О том, что вырванное с помощью почти шантажа родительское благословение – не мир, а всего лишь перемирие, ни Мария Михайловна, ни ее супруг старались не думать. Да и у Елизаветы Алексеевны появились другие заботы: в опасности было не только отечество, но и жизнь любимых братьев – уцелеют ли в грозе Двенадцатого года? А тут еще и беременность Маши…
И сестры, и зятья успокаивали: Бог даст, обойдется. Елизавета Алексеевна на словах соглашалась, а сама свое думала: вам, может, и дает, а у меня что-то все отнимает.
«Как во власти Божией лишилась я смертию мужа моего…»
Нету надежды у нее ни на Бога, ни на пензенских повитух. Ни Бог, ни бабка не помогут, ежели употребление инструментов да «искусственное действие рук» потребуется. Ученая акушерка нужна, а где ее в Пензе взять?
Думала долго, решила скоро: в Москву. Вот обмолотим хлеба, управимся и соберем поезд. Лучше, конечно бы, загодя, по теплу верному, по твердой августовской дороге тронуться, да в страду каждая лошадь на счету.
И тронулись. И поехали. Со скарбом и снедью. Жизнь в Москве дорогая, а по нынешним трудным временам и совсем разорительная. Какая-никакая, а экономия – на своих-то припасах.
Москва встретила пензенских пилигримов невесело – ранним ненастьем и разором: дома каменные – обгорелые, без крыш и окон, от деревянных – печи да трубы. Хорошо еще, у новых, по Дмитрию, московских родственников, Верещагиных, весь город в знакомцах. Как приехали, так и устроились, не мыкались, как другие.
Без инструментов обошлось.
Акушерку сыскали ловкую да языкатую; руки дело делали, а язык невесть что плел: не умрет, мол, младенец сей смертью своей.

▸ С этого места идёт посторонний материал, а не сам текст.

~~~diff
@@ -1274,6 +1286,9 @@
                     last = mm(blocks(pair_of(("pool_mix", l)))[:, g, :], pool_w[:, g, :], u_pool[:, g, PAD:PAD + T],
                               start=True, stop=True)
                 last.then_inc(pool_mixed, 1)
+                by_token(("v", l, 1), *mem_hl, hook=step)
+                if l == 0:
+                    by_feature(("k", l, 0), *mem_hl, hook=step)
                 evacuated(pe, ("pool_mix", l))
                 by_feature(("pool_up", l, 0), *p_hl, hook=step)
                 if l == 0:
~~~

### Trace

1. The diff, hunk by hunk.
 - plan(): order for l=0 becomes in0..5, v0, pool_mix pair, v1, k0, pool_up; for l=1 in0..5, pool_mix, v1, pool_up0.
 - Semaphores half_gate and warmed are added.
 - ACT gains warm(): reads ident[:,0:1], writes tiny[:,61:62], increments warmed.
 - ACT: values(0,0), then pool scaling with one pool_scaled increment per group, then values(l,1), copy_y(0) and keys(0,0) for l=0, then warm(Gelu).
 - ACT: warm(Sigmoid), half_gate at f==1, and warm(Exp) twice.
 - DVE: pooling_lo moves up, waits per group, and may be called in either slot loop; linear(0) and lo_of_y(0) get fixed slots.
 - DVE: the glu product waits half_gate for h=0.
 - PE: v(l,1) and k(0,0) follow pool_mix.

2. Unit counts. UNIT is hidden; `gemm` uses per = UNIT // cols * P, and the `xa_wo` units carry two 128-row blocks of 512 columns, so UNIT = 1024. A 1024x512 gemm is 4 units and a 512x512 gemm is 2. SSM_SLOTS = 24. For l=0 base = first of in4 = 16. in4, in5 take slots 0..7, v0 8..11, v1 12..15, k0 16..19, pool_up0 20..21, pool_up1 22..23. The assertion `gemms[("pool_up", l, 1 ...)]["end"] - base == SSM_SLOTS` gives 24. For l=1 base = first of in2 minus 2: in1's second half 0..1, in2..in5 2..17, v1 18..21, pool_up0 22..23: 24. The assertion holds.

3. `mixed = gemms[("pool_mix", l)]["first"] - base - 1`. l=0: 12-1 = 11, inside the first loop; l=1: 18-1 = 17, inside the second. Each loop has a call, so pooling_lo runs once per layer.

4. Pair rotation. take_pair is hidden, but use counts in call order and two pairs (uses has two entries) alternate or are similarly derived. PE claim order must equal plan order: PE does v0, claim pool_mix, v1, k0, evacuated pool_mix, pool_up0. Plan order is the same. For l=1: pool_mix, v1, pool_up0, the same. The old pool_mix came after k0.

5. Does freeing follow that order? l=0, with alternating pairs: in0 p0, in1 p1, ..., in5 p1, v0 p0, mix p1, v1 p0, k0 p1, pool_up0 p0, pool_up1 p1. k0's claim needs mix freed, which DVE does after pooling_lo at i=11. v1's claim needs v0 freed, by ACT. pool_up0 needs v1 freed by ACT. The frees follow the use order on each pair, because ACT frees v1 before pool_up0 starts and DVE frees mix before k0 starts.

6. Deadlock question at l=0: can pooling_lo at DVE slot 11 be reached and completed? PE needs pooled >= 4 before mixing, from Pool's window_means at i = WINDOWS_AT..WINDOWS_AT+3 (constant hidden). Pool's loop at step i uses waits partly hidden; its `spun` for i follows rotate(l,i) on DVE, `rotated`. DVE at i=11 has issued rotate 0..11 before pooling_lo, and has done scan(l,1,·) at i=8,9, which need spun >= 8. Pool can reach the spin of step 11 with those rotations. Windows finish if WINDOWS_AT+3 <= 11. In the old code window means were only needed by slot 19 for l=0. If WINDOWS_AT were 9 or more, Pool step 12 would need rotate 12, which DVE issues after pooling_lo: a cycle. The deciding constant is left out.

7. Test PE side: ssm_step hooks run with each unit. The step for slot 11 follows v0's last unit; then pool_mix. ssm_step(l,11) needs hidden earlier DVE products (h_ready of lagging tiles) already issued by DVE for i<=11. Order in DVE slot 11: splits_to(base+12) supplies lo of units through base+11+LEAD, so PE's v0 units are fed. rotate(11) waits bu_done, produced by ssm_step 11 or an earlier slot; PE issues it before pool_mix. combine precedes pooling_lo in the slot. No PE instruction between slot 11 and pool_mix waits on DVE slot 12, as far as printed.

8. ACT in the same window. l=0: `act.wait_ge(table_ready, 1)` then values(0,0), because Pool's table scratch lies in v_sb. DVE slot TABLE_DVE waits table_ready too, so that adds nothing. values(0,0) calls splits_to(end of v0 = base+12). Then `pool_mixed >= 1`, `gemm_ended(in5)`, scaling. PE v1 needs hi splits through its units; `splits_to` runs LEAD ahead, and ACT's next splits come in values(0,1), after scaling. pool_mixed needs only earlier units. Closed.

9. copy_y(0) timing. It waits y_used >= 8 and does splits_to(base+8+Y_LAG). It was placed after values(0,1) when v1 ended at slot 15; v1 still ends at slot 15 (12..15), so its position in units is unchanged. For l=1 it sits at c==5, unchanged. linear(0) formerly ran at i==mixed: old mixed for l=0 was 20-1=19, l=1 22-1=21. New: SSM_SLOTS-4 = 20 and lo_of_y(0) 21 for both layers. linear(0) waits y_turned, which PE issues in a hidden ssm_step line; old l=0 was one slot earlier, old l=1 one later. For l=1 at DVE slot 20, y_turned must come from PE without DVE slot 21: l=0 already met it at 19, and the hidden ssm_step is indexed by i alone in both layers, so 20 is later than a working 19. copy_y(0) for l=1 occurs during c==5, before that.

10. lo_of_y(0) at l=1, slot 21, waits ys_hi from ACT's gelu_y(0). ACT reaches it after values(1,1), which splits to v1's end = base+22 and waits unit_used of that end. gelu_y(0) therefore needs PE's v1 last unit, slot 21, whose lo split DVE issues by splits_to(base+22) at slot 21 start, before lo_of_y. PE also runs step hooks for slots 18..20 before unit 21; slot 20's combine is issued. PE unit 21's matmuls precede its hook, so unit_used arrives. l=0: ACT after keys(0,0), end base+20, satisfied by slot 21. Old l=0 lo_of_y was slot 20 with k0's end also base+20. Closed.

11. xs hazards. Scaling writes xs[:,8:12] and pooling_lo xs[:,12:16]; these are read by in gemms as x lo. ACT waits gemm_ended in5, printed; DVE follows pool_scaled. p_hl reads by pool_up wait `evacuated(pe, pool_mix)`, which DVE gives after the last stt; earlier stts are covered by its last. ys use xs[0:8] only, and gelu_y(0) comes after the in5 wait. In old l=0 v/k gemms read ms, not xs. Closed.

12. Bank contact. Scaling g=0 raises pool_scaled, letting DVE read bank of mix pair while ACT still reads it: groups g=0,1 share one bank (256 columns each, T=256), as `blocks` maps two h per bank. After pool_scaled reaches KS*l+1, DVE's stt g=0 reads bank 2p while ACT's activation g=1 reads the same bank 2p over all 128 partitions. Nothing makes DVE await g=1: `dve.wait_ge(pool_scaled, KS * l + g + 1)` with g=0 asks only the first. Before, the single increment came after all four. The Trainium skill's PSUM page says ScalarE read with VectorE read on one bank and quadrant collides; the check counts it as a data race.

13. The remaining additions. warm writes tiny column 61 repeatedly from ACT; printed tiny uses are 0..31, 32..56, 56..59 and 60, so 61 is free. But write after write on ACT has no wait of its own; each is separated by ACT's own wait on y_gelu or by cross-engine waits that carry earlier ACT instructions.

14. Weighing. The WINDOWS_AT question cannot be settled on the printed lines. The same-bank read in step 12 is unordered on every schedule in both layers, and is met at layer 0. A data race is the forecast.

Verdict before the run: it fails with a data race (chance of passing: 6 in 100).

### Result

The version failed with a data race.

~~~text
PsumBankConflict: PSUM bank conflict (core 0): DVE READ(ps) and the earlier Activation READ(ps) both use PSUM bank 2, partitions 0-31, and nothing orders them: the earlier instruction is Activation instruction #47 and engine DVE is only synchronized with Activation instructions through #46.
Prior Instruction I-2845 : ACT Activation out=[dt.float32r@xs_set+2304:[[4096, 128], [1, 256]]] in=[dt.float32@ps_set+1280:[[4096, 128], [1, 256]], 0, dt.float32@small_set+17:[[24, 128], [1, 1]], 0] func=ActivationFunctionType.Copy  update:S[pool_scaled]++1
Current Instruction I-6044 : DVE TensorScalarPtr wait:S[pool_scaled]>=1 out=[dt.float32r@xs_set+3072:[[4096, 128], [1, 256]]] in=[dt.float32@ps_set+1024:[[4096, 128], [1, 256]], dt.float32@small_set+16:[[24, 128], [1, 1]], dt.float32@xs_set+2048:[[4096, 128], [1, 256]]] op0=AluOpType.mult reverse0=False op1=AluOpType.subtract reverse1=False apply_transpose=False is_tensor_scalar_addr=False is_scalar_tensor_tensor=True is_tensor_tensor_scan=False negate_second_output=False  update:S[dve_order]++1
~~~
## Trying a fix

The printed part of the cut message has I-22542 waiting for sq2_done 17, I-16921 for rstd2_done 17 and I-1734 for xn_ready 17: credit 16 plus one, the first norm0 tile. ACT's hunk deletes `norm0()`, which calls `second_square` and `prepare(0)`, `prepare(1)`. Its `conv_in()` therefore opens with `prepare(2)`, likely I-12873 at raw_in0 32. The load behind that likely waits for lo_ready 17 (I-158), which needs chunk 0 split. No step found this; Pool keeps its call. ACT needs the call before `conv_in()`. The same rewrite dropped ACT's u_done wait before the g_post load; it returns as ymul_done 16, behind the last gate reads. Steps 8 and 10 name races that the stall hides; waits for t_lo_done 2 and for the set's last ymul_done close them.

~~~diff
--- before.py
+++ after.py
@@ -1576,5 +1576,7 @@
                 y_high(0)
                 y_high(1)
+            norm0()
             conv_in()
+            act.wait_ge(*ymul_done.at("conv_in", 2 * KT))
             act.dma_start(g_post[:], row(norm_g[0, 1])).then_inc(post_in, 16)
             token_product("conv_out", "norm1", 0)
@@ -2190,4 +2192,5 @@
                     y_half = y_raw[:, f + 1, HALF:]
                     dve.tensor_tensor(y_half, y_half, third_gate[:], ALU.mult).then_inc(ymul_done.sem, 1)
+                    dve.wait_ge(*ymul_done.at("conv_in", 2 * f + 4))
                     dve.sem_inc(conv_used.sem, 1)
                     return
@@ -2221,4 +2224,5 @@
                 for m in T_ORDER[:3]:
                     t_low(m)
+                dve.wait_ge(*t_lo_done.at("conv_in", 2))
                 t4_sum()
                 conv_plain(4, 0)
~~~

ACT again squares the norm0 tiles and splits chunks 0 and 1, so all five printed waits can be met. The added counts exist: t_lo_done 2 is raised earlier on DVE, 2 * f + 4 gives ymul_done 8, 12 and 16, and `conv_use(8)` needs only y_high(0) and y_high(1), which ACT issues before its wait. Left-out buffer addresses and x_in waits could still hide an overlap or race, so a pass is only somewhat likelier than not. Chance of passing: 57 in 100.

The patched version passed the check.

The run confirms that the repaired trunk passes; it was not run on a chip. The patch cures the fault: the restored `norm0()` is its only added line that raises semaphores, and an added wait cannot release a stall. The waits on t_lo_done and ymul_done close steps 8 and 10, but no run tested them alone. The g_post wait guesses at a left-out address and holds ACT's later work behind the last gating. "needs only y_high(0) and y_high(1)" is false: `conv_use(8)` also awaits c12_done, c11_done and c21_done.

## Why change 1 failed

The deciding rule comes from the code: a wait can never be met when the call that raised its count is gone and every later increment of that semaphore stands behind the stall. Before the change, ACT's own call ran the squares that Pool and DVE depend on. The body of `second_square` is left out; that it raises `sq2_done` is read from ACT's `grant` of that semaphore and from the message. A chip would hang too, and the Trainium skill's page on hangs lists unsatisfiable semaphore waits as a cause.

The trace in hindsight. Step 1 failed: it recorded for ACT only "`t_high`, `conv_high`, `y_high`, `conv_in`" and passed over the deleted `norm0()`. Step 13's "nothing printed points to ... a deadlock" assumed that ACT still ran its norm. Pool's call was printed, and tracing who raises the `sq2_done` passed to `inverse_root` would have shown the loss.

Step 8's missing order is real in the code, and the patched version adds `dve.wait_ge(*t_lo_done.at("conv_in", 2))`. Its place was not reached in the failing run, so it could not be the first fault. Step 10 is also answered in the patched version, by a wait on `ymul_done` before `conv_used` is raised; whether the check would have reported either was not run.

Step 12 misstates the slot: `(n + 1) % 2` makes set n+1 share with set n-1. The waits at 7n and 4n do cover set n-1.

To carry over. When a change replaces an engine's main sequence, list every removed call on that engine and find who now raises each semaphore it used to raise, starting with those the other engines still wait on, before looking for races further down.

Несмотря на предсказание, младенца нарекли Михаилом. В честь деда покойного. Не своею смертью умершего. Суеверов среди Столыпиных не было.
Выезд этот – из губернской Пензы, из имения обжитого, устроенного, от собственного домашнего врача – был до того не в обычае, что его не смог предположить даже весьма осведомленный свидетель детства поэта – его троюродный брат Аким Шан-Гирей. Так уверен был, что Михаил Юрьевич в Тарханах родился, что, издавая мемуары, не счел нужным проверить сей факт.